1. Defining the right problem is critical for progress.
2. Solving reasoning limitations by developing models that autonomously address these issues.

Trajectory and potential of LLM agents

Introduction​

• Definition of Agents: Intelligent systems interacting with environments (physical, digital, or human).
• Evolution: From symbolic AI agents like ELIZA(1966) to modern LLM-based reasoning agents.

Core Concepts​

1. Agent Types:
   • Text Agents: Rule-based systems like ELIZA(1966), limited in scope.
   • LLM Agents: Utilize large language models for versatile text-based interaction.
   • Reasoning Agents: Combine reasoning and acting, enabling decision-making across domains.
2. Agent Goals:
   • Perform tasks like question answering (QA), game-solving, or real-world automation.
   • Balance reasoning (internal actions) and acting (external feedback).

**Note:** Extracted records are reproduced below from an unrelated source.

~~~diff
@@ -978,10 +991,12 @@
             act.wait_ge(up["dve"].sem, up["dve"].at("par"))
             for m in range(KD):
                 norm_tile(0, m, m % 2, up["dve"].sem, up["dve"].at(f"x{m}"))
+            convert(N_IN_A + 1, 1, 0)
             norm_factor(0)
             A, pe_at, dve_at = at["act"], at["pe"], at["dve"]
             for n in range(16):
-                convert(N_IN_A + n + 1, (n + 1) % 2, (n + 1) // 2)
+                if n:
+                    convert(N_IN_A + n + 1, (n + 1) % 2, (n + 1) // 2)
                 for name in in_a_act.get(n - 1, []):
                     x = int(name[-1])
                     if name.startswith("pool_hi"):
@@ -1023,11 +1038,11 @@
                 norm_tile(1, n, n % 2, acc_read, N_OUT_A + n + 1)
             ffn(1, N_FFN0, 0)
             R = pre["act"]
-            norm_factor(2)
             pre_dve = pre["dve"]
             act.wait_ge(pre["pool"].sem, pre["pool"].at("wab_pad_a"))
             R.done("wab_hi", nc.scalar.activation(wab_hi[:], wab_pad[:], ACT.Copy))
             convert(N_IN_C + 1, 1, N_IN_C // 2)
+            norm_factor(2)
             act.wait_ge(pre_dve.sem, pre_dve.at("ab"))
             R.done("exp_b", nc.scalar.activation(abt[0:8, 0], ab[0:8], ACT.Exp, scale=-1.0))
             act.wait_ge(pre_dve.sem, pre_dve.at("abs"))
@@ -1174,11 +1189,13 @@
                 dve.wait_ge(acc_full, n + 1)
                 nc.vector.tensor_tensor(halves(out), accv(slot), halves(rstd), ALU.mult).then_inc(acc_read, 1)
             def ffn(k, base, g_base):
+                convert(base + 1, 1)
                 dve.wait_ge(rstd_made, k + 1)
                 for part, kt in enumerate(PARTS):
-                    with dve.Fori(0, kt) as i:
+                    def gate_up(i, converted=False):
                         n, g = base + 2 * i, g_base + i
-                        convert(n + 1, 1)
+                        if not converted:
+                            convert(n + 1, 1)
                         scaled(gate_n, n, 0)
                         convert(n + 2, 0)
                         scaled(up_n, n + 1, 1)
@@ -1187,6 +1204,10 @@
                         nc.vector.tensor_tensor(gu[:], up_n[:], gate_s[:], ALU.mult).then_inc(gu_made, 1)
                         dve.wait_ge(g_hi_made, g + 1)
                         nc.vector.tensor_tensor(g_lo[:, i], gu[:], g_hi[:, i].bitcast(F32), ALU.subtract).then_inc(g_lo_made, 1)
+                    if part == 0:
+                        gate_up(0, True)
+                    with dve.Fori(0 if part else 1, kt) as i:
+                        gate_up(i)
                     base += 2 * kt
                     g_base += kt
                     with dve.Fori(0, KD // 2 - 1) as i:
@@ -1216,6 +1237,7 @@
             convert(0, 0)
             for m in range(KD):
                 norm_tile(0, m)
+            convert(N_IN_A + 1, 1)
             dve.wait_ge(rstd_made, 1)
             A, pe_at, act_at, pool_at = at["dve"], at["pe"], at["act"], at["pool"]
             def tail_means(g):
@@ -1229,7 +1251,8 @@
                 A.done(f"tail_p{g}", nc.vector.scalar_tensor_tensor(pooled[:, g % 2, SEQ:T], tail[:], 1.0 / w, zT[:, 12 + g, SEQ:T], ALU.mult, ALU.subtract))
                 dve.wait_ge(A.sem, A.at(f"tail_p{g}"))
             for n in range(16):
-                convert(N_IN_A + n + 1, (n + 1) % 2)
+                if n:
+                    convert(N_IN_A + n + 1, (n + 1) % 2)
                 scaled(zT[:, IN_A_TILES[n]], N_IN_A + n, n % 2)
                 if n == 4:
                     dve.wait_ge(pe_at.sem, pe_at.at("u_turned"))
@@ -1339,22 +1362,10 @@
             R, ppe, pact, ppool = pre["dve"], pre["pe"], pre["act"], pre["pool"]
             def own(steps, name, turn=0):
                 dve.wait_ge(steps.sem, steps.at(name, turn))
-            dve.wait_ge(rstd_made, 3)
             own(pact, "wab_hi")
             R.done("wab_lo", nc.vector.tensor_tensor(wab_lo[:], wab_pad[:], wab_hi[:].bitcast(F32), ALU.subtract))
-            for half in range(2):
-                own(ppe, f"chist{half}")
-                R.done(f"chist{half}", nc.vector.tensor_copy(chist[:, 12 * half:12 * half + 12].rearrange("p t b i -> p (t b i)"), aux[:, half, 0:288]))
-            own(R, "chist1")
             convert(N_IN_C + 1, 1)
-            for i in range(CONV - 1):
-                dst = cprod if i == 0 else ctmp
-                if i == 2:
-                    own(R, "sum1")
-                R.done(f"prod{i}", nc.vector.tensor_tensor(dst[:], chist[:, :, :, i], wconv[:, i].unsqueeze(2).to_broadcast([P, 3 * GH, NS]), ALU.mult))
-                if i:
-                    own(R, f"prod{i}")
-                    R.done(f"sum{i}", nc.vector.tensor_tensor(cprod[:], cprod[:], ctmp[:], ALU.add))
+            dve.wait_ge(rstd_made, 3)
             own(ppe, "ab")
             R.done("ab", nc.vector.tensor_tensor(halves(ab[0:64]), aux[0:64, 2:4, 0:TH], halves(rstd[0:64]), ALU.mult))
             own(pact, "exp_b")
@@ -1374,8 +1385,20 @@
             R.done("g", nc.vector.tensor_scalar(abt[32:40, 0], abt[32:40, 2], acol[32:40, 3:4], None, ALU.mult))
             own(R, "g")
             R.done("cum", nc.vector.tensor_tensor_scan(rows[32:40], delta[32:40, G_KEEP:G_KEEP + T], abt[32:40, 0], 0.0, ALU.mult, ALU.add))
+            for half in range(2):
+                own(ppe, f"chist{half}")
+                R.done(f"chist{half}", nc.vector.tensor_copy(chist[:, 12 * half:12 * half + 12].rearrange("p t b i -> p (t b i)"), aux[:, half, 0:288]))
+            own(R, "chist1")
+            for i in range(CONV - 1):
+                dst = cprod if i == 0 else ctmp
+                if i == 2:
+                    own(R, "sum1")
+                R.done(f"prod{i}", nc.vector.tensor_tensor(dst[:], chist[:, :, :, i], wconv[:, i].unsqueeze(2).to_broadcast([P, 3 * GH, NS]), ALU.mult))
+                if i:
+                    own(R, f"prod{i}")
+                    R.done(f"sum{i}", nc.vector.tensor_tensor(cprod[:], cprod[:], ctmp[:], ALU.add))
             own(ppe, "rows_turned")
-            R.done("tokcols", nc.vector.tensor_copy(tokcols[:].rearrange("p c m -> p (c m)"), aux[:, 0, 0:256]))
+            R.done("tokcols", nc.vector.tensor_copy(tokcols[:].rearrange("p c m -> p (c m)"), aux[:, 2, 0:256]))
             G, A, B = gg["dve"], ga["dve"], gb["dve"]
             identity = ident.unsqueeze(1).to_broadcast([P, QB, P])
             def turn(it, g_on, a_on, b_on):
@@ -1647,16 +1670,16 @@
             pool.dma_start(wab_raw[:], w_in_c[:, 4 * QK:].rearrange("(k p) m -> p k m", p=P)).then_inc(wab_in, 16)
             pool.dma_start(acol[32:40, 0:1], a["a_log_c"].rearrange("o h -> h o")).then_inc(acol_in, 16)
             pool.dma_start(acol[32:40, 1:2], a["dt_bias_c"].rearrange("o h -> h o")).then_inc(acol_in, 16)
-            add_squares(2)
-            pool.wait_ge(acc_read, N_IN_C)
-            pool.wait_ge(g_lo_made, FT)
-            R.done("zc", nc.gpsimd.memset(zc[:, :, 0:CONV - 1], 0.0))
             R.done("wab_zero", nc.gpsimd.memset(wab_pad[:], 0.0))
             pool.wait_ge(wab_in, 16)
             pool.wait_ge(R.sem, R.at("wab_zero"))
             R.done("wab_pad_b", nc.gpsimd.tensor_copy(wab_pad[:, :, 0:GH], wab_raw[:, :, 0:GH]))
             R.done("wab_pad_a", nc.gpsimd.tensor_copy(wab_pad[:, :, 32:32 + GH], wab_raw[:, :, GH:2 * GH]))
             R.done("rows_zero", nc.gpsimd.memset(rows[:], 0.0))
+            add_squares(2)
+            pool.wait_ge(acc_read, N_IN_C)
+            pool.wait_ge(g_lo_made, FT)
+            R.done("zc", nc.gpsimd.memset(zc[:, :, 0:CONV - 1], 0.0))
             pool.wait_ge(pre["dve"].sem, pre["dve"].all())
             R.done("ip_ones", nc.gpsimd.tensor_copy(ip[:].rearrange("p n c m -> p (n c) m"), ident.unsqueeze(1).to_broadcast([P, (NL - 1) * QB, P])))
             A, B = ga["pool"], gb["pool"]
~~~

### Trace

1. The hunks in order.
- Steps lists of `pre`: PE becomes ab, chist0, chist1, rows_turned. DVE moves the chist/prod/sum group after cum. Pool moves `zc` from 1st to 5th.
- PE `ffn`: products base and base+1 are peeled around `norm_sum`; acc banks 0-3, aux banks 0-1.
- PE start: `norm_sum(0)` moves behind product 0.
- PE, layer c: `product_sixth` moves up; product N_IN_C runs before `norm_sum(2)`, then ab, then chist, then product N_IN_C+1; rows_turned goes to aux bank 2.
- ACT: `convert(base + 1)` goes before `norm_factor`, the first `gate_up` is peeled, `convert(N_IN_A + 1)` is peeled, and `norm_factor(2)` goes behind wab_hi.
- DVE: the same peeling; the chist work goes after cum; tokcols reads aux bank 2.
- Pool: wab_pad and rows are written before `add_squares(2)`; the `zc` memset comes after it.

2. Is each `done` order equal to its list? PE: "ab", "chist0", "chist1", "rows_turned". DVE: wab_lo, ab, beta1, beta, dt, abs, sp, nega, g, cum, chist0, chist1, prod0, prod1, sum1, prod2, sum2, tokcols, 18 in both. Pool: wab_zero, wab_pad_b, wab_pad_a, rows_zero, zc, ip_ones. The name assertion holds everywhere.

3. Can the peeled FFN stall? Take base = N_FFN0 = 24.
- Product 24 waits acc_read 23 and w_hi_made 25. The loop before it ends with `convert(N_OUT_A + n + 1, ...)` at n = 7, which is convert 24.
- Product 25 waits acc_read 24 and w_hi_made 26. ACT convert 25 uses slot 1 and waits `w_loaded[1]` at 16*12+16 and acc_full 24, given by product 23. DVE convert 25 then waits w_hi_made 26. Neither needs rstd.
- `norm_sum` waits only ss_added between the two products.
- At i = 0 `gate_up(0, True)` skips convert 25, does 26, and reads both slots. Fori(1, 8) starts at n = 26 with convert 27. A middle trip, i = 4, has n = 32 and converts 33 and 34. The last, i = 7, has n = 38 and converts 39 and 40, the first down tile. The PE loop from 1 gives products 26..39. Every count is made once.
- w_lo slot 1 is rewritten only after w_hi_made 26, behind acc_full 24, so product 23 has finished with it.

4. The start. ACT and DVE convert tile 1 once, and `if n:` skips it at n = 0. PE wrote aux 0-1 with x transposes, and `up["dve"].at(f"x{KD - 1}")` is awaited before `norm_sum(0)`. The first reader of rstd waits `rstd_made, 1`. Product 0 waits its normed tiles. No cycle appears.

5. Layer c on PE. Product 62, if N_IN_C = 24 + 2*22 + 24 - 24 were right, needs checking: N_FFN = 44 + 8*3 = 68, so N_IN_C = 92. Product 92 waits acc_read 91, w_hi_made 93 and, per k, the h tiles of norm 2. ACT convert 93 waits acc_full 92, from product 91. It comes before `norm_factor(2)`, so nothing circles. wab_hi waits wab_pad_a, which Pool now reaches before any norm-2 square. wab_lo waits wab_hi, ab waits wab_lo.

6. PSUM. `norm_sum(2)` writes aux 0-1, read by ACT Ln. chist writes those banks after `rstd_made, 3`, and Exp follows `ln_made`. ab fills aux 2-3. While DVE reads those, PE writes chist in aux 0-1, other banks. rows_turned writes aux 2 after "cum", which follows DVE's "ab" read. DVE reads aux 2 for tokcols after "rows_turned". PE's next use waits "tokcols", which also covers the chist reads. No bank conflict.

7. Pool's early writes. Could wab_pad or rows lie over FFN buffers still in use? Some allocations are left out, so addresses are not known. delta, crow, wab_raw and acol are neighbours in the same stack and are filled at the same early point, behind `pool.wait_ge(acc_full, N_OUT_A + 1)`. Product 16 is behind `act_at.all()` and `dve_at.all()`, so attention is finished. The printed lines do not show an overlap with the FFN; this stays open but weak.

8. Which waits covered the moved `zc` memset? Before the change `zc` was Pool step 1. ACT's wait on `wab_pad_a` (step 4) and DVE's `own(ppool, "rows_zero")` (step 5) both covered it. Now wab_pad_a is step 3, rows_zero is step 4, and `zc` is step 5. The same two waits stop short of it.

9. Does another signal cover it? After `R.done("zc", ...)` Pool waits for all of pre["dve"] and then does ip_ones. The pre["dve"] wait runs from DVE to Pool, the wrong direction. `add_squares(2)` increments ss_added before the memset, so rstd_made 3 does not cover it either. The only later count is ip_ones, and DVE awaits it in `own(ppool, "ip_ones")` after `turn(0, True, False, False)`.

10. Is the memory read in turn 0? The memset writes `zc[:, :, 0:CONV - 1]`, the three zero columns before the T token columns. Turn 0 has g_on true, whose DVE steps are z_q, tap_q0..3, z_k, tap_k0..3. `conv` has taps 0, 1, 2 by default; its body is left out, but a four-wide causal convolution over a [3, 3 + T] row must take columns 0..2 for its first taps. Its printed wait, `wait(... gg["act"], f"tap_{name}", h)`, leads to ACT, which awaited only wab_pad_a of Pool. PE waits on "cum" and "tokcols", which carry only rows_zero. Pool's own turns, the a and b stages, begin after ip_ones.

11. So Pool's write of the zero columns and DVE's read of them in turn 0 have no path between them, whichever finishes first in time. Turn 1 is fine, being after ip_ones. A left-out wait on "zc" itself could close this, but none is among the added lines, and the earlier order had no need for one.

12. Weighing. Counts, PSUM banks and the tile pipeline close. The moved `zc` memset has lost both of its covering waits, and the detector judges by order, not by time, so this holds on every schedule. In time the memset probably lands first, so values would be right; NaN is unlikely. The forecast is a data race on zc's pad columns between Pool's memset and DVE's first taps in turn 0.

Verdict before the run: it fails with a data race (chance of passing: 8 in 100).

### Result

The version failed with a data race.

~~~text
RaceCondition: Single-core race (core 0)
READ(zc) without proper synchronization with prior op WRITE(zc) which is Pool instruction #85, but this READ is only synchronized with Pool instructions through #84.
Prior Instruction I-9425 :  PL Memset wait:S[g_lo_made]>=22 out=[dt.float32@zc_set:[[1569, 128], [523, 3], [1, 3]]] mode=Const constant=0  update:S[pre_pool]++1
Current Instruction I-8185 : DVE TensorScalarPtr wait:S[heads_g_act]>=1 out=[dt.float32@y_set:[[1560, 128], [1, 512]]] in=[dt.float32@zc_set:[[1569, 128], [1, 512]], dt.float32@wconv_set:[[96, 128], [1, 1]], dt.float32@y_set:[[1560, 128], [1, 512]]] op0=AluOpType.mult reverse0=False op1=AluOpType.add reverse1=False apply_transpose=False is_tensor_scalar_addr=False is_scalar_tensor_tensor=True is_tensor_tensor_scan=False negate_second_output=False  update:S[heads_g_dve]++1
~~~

Key Developments in LLM Agents​

1. Reasoning Approaches:
   • Chain-of-Thought (CoT): Step-by-step reasoning to improve accuracy.
   • ReAct Paradigm: Integrates reasoning with actions for systematic exploration and feedback.
2. Technological Milestones:
   • Zero-shot and Few-shot Learning: Achieving generality with minimal examples.
   • Memory Integration: Combining short-term (context-based) and long-term memory for persistent learning.
3. Tools and Applications:
   • Code Augmentation: Enhancing computational reasoning through programmatic methods.
   • Retrieval-Augmented Generation (RAG): Leveraging external knowledge sources like APIs or search engines.
   • Complex Task Automation: Embodied reasoning in robotics and chemistry, exemplified by ChemCrow.

Limitations​

• Practical Challenges:
  • Difficulty in handling real-world environments (e.g., decision-making with incomplete data).
  • Vulnerability to irrelevant or adversarial context.
• Scalability Issues:
  • Real-world robotics vs. digital simulation trade-offs.
  • High costs of fine-tuning and data collection in specific domains.

Research Directions​

• Unified Solutions: Simplifying diverse tasks into generalizable frameworks (e.g., ReAct for exploration and decision-making).
• Advanced Memory Architectures: Moving from append-only logs to adaptive, writeable long-term memory systems.
• Collaboration with Humans: Focusing on augmenting human creativity and problem-solving capabilities.

Future Outlook​

• Emerging Benchmarks:
  • SWE-Bench for software engineering tasks.
  • FireAct for fine-tuning LLM agents in dynamic environments.
• Broader Impacts:
  • Enhanced digital automation.
  • Scalable solutions for complex problem-solving in domains like software engineering, scientific discovery, and web automation.